Go over the entries and report the lines where the word "memsets" occurs.

(Data records)
==================================================

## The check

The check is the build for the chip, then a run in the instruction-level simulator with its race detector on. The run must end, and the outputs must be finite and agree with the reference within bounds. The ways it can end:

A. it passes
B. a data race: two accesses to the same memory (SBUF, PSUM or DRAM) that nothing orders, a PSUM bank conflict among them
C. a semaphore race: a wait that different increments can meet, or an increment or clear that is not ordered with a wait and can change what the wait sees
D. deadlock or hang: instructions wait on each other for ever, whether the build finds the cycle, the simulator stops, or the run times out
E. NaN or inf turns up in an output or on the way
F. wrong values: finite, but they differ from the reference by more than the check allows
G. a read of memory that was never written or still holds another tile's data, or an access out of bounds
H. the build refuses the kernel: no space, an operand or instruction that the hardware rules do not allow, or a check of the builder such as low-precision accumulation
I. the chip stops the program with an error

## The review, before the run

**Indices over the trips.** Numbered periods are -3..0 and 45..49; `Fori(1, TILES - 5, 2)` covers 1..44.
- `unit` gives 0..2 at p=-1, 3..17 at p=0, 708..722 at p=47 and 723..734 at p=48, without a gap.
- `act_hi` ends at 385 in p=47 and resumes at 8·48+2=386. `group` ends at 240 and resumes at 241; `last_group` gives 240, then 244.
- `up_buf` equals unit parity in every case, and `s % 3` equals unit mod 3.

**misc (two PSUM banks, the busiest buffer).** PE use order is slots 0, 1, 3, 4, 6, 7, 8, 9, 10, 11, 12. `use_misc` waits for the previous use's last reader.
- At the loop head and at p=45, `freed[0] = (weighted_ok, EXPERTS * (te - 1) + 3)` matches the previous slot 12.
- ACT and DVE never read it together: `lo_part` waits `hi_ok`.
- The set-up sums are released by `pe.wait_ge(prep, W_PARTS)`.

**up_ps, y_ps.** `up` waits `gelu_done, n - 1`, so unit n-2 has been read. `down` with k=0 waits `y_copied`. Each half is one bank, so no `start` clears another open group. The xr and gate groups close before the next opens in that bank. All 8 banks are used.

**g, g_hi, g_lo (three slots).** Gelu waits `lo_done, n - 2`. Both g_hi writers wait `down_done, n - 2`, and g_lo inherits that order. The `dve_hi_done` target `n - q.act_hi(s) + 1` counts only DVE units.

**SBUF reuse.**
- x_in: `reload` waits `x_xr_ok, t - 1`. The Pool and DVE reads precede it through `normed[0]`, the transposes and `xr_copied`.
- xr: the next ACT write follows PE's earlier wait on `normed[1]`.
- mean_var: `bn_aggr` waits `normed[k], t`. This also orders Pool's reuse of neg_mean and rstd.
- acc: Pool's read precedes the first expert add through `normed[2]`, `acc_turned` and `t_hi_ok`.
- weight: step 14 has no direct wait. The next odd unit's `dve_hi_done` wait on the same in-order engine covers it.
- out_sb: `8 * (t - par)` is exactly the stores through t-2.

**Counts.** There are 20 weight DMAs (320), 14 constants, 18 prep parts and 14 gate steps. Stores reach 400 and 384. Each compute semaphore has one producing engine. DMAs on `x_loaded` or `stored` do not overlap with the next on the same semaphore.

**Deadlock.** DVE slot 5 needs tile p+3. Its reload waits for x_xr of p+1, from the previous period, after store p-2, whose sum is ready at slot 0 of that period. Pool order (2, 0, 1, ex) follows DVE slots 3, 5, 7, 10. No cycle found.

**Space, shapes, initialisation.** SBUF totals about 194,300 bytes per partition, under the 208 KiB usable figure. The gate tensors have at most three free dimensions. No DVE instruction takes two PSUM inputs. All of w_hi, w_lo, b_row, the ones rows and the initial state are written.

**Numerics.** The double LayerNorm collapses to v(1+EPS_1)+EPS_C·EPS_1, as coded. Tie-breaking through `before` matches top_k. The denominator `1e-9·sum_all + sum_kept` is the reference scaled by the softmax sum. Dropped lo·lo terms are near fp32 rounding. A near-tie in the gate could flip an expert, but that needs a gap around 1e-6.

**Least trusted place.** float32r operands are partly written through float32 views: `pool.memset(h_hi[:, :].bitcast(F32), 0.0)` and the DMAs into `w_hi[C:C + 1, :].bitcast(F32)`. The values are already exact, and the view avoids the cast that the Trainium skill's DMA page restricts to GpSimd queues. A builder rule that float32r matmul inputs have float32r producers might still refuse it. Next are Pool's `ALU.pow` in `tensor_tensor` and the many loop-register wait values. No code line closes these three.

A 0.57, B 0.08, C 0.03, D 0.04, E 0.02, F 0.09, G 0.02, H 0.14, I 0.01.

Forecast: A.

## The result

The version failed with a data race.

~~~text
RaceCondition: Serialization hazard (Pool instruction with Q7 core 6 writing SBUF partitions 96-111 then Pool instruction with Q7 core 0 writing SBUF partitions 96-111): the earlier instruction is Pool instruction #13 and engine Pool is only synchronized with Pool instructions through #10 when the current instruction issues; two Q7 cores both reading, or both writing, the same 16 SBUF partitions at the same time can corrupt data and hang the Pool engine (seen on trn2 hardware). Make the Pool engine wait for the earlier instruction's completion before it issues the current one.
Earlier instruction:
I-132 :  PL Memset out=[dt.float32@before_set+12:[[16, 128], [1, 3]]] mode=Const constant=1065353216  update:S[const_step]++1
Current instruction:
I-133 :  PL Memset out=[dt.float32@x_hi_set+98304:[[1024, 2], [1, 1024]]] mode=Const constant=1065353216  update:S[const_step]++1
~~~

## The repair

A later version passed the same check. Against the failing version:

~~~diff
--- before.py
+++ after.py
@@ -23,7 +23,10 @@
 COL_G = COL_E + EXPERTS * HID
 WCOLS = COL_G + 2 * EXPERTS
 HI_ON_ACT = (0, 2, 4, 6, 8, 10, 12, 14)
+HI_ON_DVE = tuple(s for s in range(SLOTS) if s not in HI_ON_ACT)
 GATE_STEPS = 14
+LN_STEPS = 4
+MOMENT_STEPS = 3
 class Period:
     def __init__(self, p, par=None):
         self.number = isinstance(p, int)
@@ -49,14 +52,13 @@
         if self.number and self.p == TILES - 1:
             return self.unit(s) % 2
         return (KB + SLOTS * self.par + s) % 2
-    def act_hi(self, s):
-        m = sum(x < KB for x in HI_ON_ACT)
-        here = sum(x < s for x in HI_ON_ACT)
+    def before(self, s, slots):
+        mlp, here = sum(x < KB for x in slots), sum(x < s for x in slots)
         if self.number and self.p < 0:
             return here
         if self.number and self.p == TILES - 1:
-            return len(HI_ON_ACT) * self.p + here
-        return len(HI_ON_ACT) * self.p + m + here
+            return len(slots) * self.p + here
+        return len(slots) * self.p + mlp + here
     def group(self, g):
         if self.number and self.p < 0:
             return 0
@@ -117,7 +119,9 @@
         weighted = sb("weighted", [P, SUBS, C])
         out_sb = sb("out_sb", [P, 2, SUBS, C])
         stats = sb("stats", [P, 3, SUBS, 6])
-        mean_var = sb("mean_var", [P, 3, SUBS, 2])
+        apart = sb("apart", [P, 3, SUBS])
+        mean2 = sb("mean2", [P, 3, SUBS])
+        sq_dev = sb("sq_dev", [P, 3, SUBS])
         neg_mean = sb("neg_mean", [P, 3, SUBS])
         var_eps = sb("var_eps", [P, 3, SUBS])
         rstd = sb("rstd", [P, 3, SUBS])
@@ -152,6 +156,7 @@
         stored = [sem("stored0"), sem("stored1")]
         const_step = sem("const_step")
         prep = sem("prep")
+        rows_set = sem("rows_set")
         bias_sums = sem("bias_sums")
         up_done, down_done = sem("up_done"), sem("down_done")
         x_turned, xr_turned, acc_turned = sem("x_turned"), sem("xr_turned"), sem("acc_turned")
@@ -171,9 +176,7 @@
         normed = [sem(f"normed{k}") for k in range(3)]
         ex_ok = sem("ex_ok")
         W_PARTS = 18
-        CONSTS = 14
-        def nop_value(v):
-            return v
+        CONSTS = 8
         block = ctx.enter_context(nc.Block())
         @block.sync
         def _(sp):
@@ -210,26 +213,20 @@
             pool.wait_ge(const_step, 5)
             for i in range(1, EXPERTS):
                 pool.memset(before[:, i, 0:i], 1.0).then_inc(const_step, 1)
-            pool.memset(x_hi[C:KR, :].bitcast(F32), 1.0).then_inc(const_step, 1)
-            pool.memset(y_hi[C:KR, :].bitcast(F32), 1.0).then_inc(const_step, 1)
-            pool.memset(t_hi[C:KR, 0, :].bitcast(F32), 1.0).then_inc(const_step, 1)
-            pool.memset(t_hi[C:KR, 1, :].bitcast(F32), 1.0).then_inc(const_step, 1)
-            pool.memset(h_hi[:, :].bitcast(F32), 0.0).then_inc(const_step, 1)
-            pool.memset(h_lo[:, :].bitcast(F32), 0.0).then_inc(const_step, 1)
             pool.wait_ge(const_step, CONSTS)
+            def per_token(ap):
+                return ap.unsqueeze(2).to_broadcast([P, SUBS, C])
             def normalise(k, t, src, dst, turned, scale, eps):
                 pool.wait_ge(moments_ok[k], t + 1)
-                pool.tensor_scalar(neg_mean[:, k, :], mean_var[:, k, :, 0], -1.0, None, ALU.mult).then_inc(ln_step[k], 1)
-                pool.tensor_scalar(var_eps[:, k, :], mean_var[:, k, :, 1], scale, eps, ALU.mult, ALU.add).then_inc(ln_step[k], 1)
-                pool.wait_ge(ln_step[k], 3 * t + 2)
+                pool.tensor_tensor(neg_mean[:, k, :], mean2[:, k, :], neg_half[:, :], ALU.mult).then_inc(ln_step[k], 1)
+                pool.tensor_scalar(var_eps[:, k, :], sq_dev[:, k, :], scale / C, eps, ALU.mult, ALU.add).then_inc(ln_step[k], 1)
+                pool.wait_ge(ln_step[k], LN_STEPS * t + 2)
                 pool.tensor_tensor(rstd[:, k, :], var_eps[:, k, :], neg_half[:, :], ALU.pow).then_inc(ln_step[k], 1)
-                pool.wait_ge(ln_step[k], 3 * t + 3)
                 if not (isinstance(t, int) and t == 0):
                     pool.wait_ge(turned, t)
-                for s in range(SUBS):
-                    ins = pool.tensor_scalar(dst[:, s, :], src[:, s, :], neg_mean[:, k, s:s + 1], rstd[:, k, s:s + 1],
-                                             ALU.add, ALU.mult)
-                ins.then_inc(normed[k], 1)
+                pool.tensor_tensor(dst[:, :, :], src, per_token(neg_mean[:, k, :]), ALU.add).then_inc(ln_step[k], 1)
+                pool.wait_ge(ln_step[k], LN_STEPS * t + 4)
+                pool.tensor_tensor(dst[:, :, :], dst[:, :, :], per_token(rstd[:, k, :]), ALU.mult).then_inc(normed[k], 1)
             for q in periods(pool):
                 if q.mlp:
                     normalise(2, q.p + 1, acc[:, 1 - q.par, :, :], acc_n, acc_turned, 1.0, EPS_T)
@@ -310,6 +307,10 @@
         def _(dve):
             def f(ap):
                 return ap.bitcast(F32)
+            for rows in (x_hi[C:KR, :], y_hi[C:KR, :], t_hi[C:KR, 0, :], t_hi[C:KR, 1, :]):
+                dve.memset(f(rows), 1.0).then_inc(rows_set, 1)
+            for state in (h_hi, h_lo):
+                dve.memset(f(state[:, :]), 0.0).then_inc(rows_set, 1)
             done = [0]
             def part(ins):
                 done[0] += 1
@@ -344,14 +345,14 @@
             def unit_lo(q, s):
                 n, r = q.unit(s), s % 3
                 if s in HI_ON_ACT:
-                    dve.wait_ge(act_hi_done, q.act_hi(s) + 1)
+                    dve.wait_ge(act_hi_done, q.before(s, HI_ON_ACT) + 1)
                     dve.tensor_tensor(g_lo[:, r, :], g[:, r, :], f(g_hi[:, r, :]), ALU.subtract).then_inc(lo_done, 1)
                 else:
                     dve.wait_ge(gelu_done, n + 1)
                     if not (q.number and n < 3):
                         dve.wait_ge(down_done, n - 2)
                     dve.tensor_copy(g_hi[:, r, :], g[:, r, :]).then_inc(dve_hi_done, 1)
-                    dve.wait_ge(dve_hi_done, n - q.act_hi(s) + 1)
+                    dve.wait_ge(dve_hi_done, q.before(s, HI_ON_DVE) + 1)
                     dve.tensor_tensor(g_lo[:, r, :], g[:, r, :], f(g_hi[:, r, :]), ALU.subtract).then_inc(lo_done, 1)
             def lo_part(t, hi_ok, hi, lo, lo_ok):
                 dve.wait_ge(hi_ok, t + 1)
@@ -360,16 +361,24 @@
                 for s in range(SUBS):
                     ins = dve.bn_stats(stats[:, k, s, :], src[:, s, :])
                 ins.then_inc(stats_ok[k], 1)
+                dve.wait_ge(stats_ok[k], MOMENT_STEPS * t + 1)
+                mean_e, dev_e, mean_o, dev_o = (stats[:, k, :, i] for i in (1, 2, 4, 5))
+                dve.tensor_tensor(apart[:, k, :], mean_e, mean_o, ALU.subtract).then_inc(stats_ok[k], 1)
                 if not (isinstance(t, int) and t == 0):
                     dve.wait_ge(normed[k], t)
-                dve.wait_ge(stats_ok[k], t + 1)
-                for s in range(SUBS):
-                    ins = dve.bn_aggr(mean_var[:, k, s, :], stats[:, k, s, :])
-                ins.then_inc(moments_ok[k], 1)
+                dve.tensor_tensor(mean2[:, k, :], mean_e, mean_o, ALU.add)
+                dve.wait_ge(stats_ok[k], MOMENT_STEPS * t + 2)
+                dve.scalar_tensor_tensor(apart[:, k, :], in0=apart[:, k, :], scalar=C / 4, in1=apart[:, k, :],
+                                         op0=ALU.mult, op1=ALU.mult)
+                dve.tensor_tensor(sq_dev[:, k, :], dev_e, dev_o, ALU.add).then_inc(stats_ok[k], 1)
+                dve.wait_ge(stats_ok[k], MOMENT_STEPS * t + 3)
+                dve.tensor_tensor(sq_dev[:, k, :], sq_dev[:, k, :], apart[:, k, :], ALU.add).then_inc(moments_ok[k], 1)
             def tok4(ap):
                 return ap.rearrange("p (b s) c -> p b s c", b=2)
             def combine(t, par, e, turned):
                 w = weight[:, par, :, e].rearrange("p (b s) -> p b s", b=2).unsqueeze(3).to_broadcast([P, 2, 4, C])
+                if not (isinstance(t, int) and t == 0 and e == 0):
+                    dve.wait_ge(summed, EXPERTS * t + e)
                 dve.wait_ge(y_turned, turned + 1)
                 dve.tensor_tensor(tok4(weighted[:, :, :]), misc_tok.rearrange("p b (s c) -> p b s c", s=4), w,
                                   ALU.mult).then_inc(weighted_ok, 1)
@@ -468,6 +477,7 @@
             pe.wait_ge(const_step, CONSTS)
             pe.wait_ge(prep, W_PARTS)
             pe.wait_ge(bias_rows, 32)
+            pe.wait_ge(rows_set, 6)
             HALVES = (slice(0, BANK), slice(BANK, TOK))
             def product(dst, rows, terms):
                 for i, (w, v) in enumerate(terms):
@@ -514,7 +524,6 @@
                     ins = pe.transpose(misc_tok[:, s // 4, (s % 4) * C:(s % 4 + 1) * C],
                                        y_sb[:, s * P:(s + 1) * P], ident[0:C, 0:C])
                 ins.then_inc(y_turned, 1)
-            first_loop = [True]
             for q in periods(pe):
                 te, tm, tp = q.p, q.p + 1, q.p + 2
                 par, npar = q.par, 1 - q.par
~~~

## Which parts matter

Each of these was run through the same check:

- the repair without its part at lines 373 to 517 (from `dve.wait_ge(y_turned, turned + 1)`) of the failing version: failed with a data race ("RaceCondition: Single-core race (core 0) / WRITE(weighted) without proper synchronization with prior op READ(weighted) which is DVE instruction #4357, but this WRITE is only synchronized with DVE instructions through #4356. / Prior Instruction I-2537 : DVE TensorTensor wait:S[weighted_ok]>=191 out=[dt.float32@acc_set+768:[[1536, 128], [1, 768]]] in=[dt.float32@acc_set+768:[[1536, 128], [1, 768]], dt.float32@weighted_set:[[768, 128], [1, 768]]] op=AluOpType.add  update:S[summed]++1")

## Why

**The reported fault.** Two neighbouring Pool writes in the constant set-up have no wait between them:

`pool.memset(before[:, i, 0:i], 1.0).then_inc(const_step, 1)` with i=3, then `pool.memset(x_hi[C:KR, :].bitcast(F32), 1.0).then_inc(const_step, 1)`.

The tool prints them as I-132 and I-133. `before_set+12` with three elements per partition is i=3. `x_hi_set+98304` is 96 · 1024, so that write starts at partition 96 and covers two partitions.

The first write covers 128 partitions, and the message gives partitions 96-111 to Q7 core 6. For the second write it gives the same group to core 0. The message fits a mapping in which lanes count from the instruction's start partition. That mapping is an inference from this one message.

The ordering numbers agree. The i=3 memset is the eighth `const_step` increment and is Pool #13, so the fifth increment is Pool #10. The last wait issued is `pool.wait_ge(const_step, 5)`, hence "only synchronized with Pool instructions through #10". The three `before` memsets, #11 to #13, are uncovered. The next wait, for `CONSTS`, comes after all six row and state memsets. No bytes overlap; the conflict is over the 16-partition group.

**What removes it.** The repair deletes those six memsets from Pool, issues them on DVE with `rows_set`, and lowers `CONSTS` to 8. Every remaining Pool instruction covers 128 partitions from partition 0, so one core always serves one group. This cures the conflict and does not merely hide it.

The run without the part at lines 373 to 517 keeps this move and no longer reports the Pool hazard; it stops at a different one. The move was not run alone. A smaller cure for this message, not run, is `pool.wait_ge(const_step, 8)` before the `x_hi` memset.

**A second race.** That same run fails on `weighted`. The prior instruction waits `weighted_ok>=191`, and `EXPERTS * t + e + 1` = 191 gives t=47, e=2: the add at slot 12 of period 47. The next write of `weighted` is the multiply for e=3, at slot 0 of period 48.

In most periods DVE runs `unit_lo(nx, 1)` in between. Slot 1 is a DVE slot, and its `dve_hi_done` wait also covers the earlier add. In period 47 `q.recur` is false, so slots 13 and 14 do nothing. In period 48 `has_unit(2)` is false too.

==================================================

**EXERCISE SOLUTION**
The ordering numbers agree. The i=3 memset is the eighth `const_step` increment and is Pool #13, so the fifth increment is Pool #10. The last wait issued is `pool.wait_ge(const_step, 5)`, hence "only synchronized with Pool instructions through #10". The three `before` memsets, #11 to #13, are uncovered. The next wait, for `CONSTS`, comes after all six row and state memsets. No bytes overlap; the conflict is over the 16-partition group.
**What removes it.** The repair deletes those six memsets from Pool, issues them on DVE with `rows_set`, and lowers `CONSTS` to 8. Every remaining Pool instruction covers 128 partitions from partition 0, so one core always serves one group. This cures the conflict and does not merely hide it.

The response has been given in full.